» **PROBLEM TO WORK ON**
Among the records that follow, find each line holding the word "spare" and copy it.

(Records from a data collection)

· · · ·

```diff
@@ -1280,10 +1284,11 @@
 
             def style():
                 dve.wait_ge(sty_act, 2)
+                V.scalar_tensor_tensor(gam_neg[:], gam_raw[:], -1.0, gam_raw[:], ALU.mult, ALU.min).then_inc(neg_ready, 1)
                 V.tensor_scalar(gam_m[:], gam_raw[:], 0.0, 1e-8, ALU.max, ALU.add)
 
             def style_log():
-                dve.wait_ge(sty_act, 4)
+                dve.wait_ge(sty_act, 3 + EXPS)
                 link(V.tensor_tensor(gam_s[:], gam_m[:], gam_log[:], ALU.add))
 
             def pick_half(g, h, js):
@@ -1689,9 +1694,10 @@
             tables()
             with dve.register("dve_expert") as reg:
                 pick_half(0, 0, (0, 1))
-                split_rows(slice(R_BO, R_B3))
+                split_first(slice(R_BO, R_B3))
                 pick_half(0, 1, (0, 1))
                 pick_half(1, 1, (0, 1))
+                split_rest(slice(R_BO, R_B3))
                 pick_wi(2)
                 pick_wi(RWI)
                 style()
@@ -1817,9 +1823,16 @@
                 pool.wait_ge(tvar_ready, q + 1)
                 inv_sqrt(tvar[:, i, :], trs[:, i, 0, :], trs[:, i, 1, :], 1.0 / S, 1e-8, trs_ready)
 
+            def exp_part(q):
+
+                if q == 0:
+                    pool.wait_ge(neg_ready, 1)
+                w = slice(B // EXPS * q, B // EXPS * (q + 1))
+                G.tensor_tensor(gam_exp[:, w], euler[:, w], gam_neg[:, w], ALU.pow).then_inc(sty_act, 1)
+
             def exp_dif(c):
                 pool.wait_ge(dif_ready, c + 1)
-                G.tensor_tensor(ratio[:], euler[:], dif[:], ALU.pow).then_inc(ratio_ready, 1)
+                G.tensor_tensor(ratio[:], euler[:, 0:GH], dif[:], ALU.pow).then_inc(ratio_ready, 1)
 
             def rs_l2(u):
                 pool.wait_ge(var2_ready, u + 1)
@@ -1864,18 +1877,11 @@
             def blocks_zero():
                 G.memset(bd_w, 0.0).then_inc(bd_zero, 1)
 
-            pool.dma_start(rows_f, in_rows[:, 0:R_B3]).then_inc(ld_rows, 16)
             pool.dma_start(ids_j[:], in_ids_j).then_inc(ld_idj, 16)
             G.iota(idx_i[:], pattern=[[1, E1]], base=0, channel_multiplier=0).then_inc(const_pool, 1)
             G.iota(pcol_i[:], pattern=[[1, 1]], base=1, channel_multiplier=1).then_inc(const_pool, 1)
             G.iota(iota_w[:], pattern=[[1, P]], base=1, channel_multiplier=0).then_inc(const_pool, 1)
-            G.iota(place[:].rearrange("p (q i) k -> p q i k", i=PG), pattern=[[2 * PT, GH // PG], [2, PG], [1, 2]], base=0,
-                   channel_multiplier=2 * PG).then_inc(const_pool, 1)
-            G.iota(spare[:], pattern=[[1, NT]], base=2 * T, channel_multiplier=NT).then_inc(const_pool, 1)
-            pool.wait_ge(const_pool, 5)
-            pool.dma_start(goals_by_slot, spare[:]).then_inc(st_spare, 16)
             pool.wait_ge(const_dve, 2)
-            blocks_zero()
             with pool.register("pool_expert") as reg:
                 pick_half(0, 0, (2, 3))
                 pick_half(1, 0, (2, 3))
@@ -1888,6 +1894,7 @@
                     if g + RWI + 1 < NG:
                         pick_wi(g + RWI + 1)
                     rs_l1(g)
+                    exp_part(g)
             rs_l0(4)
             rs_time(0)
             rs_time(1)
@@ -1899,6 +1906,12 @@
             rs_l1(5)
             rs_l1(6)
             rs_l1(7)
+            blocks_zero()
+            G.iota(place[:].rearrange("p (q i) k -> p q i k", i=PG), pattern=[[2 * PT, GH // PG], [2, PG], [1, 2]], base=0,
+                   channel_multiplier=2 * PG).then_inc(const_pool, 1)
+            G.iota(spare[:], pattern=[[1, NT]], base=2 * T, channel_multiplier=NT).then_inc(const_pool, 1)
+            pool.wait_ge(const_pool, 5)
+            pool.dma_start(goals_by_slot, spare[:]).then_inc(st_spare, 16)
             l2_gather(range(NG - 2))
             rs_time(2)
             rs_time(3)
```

· · · ·

» **WRITTEN RESPONSE**
-            G.iota(spare[:], pattern=[[1, NT]], base=2 * T, channel_multiplier=NT).then_inc(const_pool, 1)
-            pool.dma_start(goals_by_slot, spare[:]).then_inc(st_spare, 16)
+            G.iota(spare[:], pattern=[[1, NT]], base=2 * T, channel_multiplier=NT).then_inc(const_pool, 1)
+            pool.dma_start(goals_by_slot, spare[:]).then_inc(st_spare, 16)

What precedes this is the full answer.